Antoine, what do you want to do with the one?  Without a good test case the OP's original issue is undiagnosable.

I specifically mentioned *SPARC* as the performance problem area, but the reply about "0.5s to dump" fails to mention on what platform they tested

My problem is not "undiagnosable".  I'll be happy to provide you with even more data files.  But I believe that there is a problem here on some architectures for reasons other than those of simple differences in single-threaded performance that could be accounted to processor architecture.

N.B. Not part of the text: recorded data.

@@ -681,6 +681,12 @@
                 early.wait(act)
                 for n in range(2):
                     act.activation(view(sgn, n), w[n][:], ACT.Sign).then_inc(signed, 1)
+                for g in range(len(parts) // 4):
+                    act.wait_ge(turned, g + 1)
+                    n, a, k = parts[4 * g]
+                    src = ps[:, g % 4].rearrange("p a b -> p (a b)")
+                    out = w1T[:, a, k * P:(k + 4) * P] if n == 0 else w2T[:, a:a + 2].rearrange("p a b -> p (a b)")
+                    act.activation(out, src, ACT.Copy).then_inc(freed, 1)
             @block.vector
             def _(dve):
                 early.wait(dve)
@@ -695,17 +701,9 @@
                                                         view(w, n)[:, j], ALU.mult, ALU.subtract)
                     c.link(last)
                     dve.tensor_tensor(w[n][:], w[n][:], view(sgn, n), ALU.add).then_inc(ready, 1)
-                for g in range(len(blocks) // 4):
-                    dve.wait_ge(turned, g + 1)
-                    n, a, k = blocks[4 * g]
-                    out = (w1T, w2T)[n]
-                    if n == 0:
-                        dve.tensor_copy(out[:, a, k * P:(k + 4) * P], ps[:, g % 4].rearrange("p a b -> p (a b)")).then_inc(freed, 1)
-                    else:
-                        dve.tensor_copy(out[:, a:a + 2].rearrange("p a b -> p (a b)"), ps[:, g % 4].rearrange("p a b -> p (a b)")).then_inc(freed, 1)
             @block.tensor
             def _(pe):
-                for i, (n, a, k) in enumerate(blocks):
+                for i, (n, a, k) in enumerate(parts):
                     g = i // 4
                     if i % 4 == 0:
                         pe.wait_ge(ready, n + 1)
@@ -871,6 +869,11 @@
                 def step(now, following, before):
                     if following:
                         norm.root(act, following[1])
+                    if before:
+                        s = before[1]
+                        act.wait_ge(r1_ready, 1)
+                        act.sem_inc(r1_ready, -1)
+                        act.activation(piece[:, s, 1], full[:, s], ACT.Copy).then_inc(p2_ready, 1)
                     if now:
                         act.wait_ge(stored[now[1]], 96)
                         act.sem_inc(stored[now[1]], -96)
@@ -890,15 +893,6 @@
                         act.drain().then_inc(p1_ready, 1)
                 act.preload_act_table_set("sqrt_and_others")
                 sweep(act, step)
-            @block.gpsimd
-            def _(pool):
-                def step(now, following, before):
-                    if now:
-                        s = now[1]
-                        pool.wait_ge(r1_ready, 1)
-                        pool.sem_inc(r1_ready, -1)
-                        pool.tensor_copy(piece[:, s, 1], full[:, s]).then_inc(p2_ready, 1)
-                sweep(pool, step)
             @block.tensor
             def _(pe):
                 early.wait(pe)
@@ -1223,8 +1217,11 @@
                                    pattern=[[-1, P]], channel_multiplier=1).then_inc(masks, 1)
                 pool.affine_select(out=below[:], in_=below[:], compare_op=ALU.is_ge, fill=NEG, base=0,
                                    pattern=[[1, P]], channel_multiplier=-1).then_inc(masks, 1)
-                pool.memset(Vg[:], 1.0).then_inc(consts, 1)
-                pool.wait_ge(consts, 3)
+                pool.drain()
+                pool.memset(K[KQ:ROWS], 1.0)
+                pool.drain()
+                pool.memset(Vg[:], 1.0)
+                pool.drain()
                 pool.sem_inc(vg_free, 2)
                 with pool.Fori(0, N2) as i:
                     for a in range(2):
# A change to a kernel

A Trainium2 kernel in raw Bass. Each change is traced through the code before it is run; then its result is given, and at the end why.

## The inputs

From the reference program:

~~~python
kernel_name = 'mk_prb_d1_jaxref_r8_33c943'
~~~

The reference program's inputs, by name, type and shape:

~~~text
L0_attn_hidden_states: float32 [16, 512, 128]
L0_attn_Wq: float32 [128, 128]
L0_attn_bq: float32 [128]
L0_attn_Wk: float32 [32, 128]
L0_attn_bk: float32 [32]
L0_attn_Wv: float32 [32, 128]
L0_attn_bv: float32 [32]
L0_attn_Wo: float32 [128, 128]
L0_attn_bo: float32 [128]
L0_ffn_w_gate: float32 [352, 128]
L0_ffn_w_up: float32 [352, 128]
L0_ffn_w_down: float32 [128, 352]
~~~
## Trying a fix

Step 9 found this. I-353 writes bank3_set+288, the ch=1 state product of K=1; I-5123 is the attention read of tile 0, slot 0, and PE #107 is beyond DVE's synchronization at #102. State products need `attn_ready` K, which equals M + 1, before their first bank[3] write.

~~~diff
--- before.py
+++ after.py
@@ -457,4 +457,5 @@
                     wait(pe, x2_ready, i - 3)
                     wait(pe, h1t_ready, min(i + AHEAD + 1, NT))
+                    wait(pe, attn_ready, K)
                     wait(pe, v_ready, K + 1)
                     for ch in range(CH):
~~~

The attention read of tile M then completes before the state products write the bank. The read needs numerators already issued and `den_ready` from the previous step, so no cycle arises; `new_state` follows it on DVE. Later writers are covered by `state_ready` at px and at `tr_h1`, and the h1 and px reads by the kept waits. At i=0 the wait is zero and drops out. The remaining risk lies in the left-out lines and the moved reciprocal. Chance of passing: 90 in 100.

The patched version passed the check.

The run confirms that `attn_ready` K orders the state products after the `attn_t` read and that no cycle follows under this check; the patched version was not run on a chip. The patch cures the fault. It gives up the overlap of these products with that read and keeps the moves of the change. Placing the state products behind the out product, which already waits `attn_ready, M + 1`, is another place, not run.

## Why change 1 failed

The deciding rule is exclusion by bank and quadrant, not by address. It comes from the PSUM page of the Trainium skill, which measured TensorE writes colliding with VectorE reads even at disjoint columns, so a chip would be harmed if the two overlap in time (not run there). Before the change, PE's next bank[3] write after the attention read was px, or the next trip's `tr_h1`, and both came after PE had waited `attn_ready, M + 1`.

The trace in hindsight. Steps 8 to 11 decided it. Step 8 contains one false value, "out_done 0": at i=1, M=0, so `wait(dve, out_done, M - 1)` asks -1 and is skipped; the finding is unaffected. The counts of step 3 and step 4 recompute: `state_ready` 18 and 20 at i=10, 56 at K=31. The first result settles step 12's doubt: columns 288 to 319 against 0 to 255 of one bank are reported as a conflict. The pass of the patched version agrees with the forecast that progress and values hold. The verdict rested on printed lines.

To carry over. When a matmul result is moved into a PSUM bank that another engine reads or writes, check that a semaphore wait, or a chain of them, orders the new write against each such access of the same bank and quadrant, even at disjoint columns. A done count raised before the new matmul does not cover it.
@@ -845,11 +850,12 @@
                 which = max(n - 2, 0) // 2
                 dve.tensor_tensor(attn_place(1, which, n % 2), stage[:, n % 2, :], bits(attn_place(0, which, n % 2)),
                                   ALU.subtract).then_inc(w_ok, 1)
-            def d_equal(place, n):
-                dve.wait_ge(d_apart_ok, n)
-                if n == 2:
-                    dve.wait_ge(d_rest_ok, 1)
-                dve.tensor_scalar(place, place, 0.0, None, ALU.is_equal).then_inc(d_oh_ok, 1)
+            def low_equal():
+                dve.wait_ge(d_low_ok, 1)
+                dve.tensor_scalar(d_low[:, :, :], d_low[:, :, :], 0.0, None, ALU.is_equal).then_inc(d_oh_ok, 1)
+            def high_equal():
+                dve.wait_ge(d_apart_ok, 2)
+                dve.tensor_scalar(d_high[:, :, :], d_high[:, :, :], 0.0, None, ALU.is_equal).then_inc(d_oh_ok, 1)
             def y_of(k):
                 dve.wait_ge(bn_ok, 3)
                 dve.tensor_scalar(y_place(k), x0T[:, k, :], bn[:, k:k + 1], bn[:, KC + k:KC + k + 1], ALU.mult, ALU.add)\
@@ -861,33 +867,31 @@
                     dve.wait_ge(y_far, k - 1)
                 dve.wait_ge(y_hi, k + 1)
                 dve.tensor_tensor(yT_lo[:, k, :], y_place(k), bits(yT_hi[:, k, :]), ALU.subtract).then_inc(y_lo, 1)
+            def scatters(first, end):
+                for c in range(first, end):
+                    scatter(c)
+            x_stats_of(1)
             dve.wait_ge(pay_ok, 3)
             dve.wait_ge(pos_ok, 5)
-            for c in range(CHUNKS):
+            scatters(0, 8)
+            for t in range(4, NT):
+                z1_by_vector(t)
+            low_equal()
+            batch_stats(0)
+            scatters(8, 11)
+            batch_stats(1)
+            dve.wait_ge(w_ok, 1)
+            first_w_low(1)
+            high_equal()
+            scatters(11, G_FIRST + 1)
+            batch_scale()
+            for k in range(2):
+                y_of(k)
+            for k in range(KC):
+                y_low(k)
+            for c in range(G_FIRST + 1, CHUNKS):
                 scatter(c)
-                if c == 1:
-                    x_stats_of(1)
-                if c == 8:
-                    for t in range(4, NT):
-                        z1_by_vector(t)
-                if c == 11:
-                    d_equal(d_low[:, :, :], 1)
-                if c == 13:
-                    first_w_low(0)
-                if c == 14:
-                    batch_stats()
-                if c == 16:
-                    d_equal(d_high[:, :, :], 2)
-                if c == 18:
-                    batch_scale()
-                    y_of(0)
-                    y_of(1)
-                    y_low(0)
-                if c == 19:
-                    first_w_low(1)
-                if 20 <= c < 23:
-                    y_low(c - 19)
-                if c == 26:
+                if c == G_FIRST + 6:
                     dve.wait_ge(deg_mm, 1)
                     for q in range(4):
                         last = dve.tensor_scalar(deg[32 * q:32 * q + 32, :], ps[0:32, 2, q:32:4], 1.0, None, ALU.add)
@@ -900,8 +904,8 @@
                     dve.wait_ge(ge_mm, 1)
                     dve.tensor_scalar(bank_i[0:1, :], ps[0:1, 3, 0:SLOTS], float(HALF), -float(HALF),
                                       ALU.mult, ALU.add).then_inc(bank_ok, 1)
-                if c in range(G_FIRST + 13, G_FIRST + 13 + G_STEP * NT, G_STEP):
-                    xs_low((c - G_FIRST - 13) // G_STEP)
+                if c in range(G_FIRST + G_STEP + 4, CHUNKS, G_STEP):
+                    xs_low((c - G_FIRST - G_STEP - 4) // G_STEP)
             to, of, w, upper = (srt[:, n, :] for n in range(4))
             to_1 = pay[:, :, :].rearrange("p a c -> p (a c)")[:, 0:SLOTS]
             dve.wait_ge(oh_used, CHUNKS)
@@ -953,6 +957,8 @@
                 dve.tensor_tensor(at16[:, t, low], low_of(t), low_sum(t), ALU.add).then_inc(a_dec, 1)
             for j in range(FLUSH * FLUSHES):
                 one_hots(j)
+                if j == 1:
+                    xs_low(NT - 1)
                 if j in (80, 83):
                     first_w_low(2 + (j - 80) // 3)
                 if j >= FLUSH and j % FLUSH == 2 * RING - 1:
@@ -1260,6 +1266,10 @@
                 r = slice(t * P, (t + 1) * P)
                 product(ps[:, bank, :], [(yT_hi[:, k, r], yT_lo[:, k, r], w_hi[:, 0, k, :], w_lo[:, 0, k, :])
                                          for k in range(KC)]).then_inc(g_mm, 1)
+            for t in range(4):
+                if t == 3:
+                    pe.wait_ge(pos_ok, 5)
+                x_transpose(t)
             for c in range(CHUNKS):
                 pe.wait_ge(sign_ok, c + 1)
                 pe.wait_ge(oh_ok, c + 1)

As an example of something that makes a noticeable difference on SPARC systems I've checked:

178     # could accelerate with writelines in some versions of Python, at
179     # a debuggability cost
180     for chunk in iterable:
181         fp.write(chunk)

Changing that to use writelines() is a significant win.  You go from over a million calls to write (for small bits as simple as a single character such as '{') to one single call to writelines() with an iterable.

The recursive call structure of the json code also adds significant overhead on some architectures.

What's "undiagnosable" here is the response to the issue I reported -- it provides no information about the platform that was tested or how the testing was done.

My testing was done by reading the attached file using json, and then timing the results of writing it back out (to /tmp mind you, which is memory-backed on my OS platform, so no disk I/O was involved, I've also checked writing to a cStringIO object).

Raymond, I'll follow up in private with Shawn. All the recent performance improvements done on JSON (in 3.2) mean the issue can be closed IMO.